A woman from Seville next to me is passing around her phone and smiling. I ask what’s caught her attention. From today on, the Spanish media are banned from reporting polling data; however, the parties continue with their private polling and it finds its way on Twitter. Podemos in particular has used social media prowess to bolster their rapid rise in popularity. Social media employs emojis to represent each party’s progress in order to sidestep the enforced media blackout. According to the latest leaked polls, the purple eggplant (Podemos) is up 1.5 percent on the orange (Ciudadanos), just below the blue raindrop (PP) and red strawberry (PSOE).
I leave Madrid and meet Iglesias’ campaign bus in Murcia. The bus cruises along the straight roads of southern Spain. Dry olive-groves, clear blue skies, and stark dusty land slide by outside the window. After Iglesias has taken questions from a journalist, the bus falls silent: no radio or music, only the steady hum of the bus’s engine. The sun beings to set as we reach Valencia’s outskirts and hit traffic.
Last week Podemos lay in fourth place; now the party is polling second in several surveys. When election results come in on Sunday, the party’s success will be confirmed: while the conservative PP will get the most votes, it will lose its majority, while Podemos will trump Ciudadanos, coming in just behind the PSOE and setting the stage for a possible left-leaning coalition. “Today sees the start of a new political era. The forces of change are making an historic advance,” Iglesias will tell supports in central Madrid after the election.
The effort it took to make these gains shows. Iglesias’ staffers, dressed in t-shirts, old sweaters, and jeans, are exhausted: dark bags sit like bruises under their eyes. While most of the rallies have been boisterous, the mood on the bus, full of Iglesias’ closest advisors, hovers between exhaustion and satisfaction. We arrive at the venue and people start chasing the bus. Iglesias picks up his lecturer’s backpack and walks into the stadium.
Within half an hour Iglesias will be on the stage for the last time, but there’s just one final problem: the stadium is already full and there are more than 1,000 people waiting outside.
Candidates for Spain’s Senate and Congress stand, hands on hips, huddled in a circle by the door, trying to decide what to do. The circle gets smaller as the sounds of the crowd one floor above increases: 13,000 chanting supporters.

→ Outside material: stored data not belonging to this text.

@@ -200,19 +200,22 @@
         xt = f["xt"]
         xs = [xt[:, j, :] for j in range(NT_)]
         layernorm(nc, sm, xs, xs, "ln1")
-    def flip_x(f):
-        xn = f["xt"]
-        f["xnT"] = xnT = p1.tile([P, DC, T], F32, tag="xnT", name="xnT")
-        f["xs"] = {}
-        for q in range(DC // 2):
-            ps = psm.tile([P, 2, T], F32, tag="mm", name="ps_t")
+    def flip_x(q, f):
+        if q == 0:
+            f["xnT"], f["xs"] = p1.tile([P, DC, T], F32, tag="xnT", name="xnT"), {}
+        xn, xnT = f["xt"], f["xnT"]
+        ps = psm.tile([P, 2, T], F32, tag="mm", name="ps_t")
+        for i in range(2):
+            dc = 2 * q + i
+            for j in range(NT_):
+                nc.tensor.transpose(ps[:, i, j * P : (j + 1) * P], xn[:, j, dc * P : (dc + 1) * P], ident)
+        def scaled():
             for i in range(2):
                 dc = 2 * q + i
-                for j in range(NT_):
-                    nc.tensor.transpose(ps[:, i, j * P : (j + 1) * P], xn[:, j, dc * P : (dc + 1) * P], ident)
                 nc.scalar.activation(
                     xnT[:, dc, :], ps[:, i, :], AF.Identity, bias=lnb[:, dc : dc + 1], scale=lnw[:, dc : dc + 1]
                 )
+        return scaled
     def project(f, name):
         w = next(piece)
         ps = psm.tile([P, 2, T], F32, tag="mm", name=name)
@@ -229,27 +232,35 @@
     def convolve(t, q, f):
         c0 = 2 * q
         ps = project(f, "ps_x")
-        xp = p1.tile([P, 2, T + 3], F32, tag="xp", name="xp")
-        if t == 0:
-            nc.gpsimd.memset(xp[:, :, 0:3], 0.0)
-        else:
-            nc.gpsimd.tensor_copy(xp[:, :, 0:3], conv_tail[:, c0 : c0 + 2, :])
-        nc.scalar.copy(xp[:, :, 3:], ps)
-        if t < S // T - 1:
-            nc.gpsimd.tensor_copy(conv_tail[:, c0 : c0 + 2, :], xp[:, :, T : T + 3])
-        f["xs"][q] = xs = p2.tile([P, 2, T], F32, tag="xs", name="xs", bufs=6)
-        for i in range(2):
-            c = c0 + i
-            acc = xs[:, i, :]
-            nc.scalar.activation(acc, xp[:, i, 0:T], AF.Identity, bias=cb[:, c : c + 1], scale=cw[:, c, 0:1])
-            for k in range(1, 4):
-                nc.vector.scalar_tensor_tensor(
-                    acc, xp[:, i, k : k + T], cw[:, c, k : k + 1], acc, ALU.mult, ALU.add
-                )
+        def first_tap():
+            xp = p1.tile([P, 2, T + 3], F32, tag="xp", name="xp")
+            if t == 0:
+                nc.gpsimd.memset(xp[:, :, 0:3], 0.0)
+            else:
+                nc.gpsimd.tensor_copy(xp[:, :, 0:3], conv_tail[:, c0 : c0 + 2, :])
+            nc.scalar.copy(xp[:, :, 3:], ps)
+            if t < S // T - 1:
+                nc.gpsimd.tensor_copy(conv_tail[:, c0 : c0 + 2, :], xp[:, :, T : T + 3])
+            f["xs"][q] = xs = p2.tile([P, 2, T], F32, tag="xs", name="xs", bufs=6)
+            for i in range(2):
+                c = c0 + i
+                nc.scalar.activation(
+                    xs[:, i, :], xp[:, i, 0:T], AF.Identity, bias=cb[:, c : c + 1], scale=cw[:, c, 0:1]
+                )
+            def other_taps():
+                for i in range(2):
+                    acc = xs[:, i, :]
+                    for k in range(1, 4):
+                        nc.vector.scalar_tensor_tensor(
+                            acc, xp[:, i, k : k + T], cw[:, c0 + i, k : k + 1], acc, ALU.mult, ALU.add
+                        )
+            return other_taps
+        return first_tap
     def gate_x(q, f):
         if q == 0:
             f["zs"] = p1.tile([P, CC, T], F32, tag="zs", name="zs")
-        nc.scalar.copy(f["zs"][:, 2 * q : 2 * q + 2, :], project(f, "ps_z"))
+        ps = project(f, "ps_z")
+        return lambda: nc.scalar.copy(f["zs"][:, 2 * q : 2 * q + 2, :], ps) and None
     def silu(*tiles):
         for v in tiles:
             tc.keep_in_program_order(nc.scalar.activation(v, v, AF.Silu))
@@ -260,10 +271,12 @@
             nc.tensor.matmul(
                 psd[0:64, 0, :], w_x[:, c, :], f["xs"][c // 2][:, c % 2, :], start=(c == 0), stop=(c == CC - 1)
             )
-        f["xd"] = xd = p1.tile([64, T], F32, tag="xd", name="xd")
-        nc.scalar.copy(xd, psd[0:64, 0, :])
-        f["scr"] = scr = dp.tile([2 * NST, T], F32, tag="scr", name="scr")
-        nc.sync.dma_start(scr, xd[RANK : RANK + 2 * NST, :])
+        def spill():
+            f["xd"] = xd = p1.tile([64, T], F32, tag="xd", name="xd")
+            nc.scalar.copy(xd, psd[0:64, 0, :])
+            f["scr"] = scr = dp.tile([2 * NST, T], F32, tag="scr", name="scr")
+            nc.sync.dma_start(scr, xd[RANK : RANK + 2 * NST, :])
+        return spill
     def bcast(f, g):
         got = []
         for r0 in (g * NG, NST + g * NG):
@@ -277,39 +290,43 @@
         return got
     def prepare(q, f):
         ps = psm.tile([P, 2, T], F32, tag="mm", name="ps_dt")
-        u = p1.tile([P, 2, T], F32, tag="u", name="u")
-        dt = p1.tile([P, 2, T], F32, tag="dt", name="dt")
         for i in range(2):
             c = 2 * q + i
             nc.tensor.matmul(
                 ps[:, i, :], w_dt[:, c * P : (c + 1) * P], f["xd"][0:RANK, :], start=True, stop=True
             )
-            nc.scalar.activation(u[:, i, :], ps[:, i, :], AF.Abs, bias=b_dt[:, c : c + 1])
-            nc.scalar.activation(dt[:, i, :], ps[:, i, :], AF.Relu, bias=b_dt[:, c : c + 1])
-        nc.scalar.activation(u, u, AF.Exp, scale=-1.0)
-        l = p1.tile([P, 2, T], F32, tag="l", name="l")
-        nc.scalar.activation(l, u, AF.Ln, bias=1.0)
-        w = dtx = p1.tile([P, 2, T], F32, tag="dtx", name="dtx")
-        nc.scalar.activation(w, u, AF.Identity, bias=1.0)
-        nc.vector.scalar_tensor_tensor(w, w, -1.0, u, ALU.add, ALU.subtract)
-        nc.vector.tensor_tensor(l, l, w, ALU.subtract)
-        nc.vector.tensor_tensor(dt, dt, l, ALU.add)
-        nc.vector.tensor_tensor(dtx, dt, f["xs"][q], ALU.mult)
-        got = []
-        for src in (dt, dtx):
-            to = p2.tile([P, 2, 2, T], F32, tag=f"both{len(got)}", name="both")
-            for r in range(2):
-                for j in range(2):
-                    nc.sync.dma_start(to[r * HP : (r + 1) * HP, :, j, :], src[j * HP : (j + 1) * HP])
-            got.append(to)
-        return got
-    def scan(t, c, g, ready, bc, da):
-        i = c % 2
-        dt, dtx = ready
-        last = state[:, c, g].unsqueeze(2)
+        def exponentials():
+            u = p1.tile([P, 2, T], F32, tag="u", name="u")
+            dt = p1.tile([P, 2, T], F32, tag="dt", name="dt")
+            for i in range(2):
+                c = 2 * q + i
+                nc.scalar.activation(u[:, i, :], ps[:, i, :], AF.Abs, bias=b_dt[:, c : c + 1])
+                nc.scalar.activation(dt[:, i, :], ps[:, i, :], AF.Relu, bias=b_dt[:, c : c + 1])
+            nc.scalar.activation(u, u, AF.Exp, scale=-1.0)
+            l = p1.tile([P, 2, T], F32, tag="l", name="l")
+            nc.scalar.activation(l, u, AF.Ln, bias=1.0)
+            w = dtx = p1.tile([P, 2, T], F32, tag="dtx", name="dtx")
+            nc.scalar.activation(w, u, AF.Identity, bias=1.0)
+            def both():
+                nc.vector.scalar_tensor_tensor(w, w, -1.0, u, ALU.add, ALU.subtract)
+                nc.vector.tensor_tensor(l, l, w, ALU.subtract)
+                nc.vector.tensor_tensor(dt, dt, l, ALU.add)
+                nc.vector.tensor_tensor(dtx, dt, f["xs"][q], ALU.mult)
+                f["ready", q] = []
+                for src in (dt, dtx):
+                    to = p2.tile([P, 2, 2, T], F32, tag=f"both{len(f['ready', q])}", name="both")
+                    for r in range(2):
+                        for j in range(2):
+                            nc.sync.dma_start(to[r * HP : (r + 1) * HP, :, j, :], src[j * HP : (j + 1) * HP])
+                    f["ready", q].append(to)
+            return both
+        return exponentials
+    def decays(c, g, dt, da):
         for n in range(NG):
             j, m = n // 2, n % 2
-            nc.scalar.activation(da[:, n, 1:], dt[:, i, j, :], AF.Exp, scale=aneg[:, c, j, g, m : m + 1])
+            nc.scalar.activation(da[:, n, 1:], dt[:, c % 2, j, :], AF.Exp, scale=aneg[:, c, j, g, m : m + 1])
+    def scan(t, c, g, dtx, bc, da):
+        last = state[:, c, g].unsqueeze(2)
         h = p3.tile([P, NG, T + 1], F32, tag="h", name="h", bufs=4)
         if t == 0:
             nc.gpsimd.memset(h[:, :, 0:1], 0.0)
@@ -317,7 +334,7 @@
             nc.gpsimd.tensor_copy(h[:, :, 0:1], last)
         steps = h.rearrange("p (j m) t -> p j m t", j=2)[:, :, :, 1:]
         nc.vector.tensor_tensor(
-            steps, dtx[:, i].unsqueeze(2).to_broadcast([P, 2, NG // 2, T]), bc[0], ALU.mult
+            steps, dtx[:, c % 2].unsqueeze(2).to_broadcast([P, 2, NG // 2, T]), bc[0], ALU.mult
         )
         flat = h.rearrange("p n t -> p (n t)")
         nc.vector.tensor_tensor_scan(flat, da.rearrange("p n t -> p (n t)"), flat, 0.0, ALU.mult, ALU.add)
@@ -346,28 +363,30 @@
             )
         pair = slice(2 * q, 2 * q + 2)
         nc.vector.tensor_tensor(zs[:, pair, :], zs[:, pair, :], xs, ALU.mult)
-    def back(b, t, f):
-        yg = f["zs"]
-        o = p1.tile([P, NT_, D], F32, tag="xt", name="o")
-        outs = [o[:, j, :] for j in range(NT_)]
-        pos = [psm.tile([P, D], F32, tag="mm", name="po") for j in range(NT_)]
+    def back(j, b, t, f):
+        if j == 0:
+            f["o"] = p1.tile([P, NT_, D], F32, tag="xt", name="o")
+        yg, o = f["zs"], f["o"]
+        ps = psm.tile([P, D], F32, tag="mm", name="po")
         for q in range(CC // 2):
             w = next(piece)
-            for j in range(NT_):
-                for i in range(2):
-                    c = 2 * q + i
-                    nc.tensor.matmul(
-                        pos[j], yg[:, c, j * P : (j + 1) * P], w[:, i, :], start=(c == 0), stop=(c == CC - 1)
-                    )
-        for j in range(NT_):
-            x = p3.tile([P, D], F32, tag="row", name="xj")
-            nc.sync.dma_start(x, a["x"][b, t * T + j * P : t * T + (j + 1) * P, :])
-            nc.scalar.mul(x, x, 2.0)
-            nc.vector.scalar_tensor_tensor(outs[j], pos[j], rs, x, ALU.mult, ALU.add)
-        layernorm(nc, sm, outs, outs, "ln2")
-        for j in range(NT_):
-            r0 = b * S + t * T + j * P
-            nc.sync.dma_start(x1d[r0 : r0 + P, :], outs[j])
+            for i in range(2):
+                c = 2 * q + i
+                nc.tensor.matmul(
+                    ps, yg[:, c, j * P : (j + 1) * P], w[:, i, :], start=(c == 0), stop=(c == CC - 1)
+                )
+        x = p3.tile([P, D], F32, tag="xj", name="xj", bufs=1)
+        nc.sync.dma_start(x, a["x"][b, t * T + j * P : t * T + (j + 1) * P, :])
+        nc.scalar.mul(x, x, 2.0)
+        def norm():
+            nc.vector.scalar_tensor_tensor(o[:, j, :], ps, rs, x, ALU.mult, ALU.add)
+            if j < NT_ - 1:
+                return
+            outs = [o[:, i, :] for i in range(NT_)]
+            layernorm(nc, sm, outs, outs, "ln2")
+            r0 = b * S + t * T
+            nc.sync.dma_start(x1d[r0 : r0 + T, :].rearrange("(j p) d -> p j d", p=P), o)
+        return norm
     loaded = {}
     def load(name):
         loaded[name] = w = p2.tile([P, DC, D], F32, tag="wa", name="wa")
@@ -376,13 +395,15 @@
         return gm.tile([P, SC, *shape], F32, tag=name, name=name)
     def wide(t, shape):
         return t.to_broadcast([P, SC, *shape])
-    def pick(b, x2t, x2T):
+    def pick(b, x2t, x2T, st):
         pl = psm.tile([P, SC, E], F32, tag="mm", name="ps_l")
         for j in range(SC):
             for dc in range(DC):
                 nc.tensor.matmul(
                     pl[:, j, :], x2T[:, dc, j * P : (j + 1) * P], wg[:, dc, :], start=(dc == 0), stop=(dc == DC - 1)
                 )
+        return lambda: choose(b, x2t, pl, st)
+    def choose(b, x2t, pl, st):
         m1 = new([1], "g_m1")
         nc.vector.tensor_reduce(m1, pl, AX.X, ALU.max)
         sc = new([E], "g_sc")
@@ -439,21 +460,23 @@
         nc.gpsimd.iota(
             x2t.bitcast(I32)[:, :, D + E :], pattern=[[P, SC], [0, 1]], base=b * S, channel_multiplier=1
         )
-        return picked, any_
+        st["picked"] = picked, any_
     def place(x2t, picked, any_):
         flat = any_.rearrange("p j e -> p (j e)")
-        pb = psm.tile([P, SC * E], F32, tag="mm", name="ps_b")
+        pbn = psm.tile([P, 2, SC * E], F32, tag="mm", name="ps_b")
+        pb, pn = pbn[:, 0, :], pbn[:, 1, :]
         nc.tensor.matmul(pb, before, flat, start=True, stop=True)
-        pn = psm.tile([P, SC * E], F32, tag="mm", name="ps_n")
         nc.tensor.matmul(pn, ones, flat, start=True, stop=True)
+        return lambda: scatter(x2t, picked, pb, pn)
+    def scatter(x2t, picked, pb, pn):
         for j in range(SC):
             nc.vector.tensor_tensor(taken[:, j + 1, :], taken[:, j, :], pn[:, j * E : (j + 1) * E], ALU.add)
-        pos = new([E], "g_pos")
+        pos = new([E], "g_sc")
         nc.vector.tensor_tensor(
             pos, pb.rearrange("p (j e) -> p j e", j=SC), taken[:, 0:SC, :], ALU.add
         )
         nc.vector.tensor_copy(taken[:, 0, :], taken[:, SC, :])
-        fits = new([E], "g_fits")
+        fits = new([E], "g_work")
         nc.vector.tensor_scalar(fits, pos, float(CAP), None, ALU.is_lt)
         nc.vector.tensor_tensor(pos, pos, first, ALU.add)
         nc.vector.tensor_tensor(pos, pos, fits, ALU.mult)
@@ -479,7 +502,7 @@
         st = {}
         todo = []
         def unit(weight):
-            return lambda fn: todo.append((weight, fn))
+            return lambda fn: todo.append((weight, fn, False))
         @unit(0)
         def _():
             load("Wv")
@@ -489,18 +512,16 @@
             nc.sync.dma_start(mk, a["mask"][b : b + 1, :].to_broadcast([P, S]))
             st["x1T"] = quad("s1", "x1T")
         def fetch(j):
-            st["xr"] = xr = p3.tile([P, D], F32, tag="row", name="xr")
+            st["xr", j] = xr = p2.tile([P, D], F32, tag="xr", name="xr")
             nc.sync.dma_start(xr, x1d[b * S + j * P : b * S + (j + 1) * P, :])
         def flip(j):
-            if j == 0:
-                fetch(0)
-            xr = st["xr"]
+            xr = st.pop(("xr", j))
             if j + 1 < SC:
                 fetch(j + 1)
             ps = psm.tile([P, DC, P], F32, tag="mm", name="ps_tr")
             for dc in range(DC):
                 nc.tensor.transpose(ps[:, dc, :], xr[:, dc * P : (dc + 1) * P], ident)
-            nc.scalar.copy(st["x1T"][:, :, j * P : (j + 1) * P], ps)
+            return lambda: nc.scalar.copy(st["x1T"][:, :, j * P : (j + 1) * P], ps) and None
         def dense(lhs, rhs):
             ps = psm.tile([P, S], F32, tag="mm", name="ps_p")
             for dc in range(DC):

Someone begins calling out the names of candidates, summoning them upstairs. One of those names is Ada Colau, Barcelona’s first female mayor, who was once arrested for her participation in occupying a bank. She now runs Spain’s second biggest city. Just a few years ago this group were anonymous citizens; now they are among Spain’s political elite.
After a lifetime of activism and screaming from the sidelines, these people are on the cusp on power. Iglesias and his cohorts have been criticized for their lack of experience from the right and for their willingness to centralize the party’s power in the left, but they have managed to draw ever larger crowds to their side. Now, they are getting nervous. Hands are rubbing necks. People are spontaneously hugging each other. The candidates agree to go outside to address the crowd before heading to the stage inside. There is a final call for everyone’s attention. The door opens, and they are gone.